Les difficultés liées à la récession économique mondiale actuelle n’ont épargné aucun pays. Malgré cela, la place du Japon dans l’économie internationale reste très importante et, en raison de la mondialisation croissante du système commercial et des mouvements de capitaux, qui est une réalité, les décisions prises par votre Gouvernement continueront d’avoir un impact bien au-delà de vos frontières. Puissent tous les peuples de bonne volonté voir dans la crise économique mondiale actuelle une «occasion de discernement [qui] met en capacité d’élaborer de nouveaux projets» (Caritas in veritate, 21), projets marqués par la charité dans la vérité, par la solidarité et par un engagement en faveur d’une sphère économique orientée de façon éthique (ibid, 36).
Votre pays, Excellence, jouit de la liberté de conscience et de la liberté de culte depuis de nombreuses années, et l’Eglise Catholique au Japon a ainsi la possibilité de vivre en paix et dans la fraternité avec chacun. Ses membres sont libres non seulement de s’engager dans la culture et la société japonaises, mais de jouer un rôle vivant et actif dans le Japon contemporain, en particulier à travers ses universités, ses écoles, ses hôpitaux et ses institutions caritatives, qu’elle met bien volontiers au service de toute la communauté. Dernièrement, ces institutions ont été heureuses de répondre également aux besoins des populations migrantes venues au Japon, et dont la situation requiert certainement une prudente attention et une aide effective de la part de toute la société.

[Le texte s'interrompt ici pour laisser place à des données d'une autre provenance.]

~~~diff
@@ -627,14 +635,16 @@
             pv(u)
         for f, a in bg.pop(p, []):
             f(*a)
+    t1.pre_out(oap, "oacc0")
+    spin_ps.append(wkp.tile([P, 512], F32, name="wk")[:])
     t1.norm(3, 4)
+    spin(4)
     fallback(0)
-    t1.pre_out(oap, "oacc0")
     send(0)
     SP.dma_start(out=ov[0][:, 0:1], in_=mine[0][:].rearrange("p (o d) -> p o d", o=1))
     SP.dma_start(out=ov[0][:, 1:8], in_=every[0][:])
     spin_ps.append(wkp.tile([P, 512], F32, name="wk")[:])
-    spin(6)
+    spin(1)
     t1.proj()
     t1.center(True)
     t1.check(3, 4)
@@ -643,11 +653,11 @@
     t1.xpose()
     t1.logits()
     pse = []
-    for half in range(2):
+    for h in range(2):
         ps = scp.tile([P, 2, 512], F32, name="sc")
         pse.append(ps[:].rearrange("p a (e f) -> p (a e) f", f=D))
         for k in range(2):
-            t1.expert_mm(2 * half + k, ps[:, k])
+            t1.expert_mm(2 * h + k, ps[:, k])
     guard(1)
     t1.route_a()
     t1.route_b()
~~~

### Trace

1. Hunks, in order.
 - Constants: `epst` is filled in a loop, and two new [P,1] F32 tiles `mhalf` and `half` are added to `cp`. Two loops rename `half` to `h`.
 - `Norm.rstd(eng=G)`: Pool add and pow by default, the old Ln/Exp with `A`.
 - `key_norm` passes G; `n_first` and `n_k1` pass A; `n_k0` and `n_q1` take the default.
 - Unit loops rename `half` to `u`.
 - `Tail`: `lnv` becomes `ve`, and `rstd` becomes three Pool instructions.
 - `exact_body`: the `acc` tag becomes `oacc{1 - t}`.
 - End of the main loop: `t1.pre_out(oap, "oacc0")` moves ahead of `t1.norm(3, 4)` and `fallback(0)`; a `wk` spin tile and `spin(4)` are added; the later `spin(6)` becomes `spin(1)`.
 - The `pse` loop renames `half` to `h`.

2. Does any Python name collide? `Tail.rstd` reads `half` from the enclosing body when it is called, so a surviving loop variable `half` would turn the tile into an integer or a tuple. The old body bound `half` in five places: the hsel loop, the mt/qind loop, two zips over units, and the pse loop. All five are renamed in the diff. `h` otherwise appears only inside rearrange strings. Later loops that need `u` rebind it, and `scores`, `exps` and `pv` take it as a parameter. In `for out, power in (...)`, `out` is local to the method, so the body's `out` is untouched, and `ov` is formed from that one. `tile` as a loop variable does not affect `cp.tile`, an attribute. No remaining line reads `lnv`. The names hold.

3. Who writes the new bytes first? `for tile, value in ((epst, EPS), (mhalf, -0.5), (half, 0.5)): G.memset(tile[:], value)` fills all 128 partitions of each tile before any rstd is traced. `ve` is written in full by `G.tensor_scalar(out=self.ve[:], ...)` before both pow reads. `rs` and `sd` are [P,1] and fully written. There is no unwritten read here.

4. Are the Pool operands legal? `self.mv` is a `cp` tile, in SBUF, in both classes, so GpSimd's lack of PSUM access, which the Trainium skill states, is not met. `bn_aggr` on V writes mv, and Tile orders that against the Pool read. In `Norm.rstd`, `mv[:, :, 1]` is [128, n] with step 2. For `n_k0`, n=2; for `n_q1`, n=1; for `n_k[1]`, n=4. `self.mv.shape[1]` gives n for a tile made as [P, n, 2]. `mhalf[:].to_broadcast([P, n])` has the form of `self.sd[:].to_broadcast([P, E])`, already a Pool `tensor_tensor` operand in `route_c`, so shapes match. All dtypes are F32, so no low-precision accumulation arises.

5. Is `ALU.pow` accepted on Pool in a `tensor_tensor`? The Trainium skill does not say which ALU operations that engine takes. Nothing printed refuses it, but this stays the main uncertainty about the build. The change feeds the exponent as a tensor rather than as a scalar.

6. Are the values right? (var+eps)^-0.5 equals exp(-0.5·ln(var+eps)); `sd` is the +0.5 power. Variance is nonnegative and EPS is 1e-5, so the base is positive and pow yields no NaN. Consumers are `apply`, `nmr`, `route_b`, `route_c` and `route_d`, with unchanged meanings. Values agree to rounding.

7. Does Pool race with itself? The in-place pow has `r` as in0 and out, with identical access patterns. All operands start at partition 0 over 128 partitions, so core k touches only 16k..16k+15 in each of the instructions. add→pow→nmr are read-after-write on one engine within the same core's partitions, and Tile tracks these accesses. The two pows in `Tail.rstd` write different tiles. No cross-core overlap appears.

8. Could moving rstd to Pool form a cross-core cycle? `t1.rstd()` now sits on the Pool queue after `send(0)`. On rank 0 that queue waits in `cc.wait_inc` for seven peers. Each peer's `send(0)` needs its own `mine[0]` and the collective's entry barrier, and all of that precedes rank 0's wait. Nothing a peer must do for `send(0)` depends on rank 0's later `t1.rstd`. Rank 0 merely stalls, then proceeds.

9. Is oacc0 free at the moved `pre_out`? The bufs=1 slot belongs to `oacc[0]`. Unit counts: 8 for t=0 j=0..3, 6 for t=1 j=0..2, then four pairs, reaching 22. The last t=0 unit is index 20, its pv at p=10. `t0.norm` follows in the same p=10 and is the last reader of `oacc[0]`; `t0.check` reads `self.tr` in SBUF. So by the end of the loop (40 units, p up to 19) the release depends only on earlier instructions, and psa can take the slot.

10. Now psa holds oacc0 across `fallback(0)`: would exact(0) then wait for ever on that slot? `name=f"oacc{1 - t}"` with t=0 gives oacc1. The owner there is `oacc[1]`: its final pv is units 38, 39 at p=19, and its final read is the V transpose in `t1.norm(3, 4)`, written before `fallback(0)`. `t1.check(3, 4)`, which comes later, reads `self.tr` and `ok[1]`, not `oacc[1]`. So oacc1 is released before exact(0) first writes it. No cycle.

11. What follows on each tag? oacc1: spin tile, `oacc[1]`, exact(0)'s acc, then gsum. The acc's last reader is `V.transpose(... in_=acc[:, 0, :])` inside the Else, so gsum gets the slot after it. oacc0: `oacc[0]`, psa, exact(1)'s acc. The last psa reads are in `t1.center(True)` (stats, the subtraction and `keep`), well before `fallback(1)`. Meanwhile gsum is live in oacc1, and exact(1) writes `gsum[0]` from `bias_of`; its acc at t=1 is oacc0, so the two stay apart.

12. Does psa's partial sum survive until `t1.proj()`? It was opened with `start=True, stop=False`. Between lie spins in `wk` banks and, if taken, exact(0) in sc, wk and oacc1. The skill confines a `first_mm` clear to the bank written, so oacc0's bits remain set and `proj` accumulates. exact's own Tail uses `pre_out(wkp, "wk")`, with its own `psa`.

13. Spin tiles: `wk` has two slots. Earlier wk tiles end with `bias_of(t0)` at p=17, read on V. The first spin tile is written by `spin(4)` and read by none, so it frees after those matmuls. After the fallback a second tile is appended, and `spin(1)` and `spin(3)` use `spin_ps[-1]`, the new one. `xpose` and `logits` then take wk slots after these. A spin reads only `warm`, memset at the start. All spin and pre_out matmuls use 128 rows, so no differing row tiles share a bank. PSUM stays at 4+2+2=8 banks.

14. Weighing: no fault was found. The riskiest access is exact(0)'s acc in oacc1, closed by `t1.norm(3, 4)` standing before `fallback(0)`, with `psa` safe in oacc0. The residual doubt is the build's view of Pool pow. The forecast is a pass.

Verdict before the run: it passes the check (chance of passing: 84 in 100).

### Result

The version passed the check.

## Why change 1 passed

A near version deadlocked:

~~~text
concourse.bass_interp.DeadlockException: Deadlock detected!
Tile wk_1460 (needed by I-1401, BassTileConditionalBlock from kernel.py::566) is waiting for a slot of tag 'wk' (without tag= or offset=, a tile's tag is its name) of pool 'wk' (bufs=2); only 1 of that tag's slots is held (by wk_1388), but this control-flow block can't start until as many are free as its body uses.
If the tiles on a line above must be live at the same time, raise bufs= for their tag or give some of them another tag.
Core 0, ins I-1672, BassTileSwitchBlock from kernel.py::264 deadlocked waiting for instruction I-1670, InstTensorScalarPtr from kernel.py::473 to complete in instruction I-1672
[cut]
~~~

Plus encore, je souligne que les membres de l’Eglise catholique au Japon sont engagés depuis longtemps dans un dialogue ouvert et respectueux avec les autres religions, spécialement celles qui plongent leurs racines dans votre nation. L’Eglise a toujours promu le respect de la personne humaine dans son intégrité et dans sa dimension spirituelle, comme un élément essentiel commun à toutes les cultures qui s’exprime dans la recherche personnelle du sacré et dans la pratique religieuse. «Dieu est le garant du véritable développement de l’homme, dans la mesure où, l’ayant créé à son image, il en fonde aussi la dignité transcendante et alimente en lui la soif d' »être plus »» (ibid, 29). Je voudrais assurer le peuple japonais de la haute considération en laquelle l’Eglise catholique porte le dialogue interreligieux, l’engageant fermement afin d’encourager la confiance mutuelle, la compréhension et l’amitié, dans l’intérêt de la famille humaine tout entière.
Enfin, Monsieur l’Ambassadeur, permettez-moi de vous offrir mes vœux les meilleurs accompagnés de ma prière pour le succès de votre mission, et de vous assurer que les différents bureaux de la Curie Romaine sont prêts à vous aider dans l’exercice de vos fonctions. Sur Votre Excellence, sur votre famille et sur le noble peuple du Japon, j’invoque cordialement d’abondantes bénédictions de Dieu.